── Provided records ──

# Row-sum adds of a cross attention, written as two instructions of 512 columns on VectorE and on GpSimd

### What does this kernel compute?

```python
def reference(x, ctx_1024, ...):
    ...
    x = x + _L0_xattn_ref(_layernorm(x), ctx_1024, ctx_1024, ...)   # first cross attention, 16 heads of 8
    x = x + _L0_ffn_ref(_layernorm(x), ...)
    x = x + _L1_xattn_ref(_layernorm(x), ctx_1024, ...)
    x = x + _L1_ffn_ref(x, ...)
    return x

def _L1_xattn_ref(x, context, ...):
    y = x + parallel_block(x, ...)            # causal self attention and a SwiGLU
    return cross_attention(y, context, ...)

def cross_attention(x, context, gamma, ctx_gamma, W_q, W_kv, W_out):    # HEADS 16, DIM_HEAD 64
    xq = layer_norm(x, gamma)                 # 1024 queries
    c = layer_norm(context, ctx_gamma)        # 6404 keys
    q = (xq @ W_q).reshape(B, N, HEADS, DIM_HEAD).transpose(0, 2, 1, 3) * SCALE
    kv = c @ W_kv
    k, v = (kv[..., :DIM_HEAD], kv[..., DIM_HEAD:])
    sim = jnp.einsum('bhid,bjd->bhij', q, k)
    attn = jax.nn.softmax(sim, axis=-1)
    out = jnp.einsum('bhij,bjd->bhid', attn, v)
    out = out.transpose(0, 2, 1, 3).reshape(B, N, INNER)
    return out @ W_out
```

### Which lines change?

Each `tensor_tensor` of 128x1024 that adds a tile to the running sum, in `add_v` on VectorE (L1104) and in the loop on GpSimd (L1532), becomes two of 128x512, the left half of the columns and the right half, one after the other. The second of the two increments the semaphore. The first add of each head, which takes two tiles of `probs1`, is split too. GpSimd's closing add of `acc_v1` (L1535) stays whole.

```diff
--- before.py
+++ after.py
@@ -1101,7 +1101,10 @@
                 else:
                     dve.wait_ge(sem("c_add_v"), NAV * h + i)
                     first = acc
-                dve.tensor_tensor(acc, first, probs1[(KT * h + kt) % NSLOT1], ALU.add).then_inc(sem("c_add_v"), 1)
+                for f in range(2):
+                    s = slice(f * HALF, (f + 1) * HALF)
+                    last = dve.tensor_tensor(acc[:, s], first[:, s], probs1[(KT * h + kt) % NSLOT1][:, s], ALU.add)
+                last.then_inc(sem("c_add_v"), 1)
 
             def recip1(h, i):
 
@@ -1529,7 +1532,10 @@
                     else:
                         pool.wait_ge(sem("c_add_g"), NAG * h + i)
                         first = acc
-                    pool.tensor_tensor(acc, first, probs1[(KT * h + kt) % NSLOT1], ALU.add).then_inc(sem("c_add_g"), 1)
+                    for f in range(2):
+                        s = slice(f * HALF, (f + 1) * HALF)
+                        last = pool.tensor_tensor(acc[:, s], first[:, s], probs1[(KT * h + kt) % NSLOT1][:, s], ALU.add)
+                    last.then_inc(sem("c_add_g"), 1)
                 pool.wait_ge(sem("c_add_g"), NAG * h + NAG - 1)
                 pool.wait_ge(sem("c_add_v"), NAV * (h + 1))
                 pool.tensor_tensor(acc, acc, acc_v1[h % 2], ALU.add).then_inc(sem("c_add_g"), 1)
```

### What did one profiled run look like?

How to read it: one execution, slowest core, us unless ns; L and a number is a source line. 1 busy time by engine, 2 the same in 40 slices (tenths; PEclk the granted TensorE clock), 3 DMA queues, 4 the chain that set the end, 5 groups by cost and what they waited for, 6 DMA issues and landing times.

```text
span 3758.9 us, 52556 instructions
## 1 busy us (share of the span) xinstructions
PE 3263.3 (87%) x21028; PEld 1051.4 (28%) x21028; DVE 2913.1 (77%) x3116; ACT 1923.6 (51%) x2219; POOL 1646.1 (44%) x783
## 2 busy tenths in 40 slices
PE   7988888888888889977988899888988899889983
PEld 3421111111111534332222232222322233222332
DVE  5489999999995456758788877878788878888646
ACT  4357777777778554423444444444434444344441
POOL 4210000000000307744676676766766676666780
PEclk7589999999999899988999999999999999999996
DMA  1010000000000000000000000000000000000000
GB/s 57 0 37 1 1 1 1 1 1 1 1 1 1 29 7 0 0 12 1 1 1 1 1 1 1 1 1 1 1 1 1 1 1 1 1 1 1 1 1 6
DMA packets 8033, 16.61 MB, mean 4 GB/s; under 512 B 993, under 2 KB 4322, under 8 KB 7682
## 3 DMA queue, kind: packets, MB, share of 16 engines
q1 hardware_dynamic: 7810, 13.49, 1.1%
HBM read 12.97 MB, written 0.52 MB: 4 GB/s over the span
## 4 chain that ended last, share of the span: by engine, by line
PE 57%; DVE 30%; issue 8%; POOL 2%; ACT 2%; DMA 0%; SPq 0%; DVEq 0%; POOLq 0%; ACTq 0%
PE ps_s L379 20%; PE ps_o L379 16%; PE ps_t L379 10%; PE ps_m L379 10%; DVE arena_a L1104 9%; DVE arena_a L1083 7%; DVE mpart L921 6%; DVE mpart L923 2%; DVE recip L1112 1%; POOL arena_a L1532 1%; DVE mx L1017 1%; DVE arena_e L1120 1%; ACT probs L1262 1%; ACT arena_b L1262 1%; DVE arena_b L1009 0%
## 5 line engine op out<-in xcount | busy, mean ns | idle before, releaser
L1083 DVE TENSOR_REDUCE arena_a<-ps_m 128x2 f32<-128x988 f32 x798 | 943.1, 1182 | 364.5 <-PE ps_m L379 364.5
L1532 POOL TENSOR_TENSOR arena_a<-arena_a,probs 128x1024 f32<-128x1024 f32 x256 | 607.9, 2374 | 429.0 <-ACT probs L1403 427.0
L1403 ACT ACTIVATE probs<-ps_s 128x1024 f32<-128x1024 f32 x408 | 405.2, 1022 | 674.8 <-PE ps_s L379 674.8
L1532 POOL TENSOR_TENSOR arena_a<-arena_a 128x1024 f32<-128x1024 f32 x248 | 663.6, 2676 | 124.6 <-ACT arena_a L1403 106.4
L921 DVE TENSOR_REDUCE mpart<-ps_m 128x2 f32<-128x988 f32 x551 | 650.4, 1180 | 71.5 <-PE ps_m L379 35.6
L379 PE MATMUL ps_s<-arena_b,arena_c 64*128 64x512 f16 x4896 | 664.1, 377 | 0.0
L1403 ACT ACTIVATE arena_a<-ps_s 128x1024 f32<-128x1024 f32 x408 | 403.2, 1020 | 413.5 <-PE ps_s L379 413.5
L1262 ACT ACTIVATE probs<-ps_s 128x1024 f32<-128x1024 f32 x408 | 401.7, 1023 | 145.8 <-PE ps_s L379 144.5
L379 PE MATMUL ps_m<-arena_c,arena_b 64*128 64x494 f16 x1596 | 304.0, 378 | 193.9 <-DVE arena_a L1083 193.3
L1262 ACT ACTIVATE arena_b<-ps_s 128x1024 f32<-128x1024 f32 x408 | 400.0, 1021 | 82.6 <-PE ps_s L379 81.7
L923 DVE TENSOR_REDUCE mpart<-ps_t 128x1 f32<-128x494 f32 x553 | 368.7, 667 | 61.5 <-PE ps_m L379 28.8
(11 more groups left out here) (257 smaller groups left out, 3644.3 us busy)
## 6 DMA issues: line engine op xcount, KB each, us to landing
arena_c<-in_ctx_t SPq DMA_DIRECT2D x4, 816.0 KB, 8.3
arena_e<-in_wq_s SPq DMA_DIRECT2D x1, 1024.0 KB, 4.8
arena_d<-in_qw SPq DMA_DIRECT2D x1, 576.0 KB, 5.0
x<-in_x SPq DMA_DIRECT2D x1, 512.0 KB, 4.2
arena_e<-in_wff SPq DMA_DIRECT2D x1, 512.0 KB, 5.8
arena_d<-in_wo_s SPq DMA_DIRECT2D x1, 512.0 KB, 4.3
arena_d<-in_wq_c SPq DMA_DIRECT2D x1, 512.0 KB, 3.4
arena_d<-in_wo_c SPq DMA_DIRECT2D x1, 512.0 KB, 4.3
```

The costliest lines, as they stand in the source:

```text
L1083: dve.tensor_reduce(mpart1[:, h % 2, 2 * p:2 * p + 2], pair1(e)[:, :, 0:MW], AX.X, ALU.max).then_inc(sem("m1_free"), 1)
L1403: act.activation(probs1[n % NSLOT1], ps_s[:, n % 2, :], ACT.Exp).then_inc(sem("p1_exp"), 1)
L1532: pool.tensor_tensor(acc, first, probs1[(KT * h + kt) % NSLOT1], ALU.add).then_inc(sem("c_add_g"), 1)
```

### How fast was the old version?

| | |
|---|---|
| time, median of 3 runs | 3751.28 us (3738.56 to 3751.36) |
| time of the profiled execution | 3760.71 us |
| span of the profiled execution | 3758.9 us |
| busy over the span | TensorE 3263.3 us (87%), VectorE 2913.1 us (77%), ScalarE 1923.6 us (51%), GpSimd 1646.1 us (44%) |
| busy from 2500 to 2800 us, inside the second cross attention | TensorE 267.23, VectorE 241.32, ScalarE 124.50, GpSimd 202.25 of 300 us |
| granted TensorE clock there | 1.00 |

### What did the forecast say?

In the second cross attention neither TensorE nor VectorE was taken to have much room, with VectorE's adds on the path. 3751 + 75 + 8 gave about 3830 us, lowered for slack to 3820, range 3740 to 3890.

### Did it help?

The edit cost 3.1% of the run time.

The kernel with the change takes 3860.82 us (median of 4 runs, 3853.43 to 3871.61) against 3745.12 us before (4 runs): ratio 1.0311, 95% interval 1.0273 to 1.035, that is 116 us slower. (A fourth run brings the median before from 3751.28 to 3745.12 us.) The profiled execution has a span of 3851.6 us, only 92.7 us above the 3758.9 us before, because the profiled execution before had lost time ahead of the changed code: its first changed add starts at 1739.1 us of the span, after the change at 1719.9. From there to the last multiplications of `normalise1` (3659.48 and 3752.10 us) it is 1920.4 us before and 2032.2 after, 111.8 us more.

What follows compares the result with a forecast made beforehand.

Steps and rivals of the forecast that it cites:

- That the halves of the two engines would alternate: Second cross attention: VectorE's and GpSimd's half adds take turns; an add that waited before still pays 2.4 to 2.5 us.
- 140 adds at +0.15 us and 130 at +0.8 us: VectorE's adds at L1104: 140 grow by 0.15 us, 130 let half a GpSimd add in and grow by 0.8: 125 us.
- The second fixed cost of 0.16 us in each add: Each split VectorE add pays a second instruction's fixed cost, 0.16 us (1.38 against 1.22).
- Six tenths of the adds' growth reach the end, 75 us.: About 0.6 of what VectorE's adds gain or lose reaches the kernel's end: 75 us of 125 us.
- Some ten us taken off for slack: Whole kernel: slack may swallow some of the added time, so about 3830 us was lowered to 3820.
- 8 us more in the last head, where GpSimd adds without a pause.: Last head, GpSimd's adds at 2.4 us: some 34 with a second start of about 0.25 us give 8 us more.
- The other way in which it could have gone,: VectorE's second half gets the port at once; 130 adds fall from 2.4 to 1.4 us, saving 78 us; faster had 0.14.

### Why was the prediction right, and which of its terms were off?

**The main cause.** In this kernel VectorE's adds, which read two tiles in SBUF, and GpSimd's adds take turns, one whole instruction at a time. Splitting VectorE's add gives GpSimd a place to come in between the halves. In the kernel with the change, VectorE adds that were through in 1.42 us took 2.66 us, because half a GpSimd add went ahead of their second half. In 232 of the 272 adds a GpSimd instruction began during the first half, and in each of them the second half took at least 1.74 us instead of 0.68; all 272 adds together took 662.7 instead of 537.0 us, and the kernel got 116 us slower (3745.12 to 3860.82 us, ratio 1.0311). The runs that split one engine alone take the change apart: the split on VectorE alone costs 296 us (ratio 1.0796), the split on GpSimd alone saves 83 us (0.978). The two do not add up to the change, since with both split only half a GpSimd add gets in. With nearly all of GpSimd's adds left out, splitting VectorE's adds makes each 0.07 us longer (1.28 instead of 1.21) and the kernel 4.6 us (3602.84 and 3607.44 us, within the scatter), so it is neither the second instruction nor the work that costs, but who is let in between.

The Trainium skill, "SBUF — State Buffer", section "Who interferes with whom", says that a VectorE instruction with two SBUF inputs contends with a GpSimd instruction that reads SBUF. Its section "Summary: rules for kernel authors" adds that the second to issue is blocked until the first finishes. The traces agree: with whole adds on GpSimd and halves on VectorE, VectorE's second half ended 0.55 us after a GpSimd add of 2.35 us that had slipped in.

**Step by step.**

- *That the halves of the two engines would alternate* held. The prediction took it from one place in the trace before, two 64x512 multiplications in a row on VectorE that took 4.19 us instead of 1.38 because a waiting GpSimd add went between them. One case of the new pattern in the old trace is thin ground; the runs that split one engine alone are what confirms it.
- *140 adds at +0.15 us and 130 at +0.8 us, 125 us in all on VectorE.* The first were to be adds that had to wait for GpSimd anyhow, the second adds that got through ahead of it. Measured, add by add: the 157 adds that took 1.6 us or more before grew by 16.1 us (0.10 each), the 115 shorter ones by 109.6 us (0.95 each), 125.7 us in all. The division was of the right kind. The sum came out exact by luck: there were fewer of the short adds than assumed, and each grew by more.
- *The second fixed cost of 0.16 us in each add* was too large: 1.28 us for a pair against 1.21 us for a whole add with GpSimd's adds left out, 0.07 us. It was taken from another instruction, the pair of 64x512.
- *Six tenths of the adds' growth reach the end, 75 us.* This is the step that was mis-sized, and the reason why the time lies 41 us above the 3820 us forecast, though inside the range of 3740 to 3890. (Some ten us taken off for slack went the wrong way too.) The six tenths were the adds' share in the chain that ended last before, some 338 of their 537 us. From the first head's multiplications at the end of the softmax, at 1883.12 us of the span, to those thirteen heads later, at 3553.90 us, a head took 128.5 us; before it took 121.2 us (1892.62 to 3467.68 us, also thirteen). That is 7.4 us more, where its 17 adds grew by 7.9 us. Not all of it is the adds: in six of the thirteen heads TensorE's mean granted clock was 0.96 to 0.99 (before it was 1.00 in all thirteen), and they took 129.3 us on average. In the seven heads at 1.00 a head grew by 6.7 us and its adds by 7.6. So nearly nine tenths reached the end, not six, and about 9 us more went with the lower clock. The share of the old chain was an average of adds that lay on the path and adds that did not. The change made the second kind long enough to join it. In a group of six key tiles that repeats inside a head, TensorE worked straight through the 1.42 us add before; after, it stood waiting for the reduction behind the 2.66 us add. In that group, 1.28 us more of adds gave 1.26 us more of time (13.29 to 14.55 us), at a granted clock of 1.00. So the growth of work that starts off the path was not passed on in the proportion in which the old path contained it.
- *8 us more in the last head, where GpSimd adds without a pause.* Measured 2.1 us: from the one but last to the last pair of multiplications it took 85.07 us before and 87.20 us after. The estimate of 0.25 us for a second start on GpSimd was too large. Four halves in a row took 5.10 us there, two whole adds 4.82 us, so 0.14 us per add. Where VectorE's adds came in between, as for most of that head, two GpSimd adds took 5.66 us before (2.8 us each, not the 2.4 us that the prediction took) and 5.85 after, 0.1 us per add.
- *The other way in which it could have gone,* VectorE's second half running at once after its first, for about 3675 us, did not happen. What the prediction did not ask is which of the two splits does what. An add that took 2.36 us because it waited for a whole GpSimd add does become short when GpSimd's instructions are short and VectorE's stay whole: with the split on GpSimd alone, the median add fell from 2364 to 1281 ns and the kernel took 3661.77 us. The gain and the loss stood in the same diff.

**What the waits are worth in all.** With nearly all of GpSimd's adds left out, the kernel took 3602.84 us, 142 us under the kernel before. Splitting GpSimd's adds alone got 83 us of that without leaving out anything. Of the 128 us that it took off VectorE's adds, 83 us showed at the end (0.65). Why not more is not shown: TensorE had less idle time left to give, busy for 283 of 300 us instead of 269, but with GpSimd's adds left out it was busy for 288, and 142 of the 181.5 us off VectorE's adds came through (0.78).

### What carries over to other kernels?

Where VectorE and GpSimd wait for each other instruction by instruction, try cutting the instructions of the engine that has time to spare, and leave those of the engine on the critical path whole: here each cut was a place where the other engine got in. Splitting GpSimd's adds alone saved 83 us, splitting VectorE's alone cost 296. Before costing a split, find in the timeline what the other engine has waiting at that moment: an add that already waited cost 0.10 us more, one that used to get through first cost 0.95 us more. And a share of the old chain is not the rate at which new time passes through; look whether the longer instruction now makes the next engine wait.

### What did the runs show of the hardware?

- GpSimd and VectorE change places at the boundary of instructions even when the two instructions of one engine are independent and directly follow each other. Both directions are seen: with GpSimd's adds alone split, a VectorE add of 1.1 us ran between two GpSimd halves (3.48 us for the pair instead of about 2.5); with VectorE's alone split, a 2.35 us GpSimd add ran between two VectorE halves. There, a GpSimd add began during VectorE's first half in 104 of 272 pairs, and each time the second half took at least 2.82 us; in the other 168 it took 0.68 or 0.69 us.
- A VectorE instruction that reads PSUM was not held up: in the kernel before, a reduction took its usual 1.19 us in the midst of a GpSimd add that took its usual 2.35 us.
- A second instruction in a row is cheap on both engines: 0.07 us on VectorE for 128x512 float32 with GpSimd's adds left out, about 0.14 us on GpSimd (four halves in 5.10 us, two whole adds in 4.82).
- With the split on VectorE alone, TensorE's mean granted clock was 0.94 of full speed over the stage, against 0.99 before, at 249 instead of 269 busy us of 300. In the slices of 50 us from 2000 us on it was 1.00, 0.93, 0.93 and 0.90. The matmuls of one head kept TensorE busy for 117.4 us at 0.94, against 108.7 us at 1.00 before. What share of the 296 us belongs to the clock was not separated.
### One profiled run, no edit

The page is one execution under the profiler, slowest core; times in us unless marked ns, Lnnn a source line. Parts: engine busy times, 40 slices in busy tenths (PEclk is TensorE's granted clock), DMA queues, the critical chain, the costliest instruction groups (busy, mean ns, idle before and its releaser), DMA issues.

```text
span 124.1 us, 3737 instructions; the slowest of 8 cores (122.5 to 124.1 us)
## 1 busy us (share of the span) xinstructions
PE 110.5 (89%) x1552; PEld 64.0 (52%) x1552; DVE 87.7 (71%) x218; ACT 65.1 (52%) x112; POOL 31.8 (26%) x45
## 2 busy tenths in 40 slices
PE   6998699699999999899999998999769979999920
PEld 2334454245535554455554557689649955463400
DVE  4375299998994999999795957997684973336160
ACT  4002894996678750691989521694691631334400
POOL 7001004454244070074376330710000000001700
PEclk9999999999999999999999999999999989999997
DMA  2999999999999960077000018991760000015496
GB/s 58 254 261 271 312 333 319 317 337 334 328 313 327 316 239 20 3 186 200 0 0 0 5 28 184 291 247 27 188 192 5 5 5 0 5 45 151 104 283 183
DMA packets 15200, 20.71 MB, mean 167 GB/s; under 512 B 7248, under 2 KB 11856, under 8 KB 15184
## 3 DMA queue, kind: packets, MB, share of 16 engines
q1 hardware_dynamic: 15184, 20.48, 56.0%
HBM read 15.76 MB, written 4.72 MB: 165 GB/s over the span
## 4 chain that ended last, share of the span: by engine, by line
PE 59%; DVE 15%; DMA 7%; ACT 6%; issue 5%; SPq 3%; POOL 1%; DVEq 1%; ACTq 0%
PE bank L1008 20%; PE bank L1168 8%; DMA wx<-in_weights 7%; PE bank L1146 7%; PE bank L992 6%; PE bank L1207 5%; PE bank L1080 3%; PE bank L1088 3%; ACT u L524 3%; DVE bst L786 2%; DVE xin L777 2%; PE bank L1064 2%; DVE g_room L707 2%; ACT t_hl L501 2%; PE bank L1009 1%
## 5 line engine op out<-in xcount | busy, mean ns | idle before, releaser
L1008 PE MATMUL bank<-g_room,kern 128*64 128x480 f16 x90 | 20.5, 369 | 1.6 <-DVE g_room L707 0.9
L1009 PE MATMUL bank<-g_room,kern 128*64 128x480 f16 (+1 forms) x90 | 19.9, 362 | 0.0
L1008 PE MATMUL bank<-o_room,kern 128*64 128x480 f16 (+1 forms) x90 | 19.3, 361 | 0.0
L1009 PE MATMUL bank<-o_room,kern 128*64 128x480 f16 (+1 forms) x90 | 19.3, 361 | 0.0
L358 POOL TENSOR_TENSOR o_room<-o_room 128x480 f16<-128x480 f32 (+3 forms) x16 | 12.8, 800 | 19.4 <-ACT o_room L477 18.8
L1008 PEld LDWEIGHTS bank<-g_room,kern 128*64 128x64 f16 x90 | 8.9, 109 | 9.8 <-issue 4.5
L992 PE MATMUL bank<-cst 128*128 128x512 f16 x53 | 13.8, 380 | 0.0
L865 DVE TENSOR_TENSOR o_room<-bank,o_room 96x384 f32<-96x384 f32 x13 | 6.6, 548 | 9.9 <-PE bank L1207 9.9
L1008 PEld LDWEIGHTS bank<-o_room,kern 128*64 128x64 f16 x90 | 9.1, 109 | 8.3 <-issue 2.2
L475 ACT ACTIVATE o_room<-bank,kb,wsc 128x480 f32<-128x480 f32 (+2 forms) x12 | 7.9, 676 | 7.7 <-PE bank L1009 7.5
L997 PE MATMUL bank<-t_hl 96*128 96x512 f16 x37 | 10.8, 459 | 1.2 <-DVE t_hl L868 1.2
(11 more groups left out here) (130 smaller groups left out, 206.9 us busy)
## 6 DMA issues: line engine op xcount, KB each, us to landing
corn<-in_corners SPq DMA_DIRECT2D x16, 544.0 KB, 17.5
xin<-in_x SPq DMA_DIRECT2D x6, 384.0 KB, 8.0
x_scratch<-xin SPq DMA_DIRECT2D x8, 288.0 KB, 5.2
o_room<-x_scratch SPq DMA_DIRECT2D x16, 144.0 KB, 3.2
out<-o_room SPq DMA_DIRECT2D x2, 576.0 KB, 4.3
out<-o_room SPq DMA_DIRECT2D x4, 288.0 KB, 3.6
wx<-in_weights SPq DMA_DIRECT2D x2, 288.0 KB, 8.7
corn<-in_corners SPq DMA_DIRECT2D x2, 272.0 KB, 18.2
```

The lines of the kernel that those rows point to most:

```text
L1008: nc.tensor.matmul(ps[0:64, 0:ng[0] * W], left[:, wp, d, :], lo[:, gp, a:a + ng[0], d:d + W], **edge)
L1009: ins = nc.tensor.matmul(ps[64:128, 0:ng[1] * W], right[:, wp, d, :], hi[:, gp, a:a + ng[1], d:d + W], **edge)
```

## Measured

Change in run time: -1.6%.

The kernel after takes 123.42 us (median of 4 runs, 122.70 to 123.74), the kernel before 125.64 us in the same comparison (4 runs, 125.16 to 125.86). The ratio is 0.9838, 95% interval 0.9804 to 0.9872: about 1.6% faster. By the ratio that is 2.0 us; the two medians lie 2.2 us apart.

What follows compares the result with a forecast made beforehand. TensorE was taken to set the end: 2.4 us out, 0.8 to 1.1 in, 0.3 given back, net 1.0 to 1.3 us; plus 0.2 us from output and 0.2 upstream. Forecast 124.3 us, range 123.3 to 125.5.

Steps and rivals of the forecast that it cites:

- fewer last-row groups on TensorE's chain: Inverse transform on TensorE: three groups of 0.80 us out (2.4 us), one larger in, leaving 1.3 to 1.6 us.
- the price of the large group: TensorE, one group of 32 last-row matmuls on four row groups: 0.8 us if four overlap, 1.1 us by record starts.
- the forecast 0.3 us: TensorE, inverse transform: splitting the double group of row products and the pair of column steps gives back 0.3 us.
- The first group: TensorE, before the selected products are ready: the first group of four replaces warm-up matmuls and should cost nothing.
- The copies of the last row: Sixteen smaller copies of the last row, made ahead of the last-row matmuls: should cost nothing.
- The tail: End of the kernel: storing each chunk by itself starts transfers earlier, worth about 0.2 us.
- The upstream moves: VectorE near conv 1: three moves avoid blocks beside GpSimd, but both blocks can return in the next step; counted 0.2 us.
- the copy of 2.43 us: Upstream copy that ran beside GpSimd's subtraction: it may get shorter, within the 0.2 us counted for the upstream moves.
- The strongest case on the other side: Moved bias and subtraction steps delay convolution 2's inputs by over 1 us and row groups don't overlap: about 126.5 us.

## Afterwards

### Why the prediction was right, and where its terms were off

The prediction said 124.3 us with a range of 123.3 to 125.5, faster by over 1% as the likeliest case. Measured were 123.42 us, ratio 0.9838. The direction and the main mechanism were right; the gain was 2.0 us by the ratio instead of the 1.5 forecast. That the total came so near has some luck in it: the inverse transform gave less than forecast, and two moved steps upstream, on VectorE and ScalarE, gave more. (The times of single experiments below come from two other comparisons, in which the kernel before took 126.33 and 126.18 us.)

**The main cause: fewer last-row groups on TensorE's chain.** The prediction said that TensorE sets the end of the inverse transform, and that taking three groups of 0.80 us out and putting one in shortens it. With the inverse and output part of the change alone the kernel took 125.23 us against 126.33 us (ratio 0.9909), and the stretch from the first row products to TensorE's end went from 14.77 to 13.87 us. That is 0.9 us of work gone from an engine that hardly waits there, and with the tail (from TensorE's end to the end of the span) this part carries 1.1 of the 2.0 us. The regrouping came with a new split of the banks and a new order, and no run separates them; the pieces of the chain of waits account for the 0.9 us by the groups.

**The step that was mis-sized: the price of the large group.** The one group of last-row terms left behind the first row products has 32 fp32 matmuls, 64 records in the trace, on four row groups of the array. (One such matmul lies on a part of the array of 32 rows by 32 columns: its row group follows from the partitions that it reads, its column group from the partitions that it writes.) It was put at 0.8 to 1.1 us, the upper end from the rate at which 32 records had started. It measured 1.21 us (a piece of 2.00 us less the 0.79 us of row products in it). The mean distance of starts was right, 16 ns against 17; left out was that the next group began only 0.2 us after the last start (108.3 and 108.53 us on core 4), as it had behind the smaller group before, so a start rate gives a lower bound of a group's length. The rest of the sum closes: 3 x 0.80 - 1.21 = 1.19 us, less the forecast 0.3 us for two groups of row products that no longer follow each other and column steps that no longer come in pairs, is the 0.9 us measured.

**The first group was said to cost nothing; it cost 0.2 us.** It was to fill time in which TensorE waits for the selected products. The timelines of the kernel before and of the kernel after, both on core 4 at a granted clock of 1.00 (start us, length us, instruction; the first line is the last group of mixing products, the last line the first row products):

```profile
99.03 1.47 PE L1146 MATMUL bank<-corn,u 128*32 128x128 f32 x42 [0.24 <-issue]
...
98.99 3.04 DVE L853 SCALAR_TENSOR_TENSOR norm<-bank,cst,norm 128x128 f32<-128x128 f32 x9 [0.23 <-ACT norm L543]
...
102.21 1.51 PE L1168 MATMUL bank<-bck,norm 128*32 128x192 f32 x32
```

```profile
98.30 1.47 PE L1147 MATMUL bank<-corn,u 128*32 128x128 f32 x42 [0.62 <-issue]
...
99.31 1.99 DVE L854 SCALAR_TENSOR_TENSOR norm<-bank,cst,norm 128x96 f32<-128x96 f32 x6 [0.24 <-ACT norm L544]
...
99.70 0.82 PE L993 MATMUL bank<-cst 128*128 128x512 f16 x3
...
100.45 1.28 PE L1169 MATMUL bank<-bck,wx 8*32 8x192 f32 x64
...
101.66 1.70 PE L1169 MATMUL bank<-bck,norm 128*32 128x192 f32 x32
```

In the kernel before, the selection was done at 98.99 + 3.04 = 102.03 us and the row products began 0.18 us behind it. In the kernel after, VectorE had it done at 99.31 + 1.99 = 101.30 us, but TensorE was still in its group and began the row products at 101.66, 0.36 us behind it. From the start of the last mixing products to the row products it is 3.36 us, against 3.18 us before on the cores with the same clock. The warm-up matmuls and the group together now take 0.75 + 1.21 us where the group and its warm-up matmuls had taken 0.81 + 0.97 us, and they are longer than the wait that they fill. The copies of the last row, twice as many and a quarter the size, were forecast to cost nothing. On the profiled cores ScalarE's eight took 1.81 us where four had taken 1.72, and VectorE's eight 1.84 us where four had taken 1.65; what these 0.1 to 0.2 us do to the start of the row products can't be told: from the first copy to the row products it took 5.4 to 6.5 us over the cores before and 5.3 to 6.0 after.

───

Wherever a line in the records above includes "bhid", count it, then give the total and nothing besides.

Written solution >> 2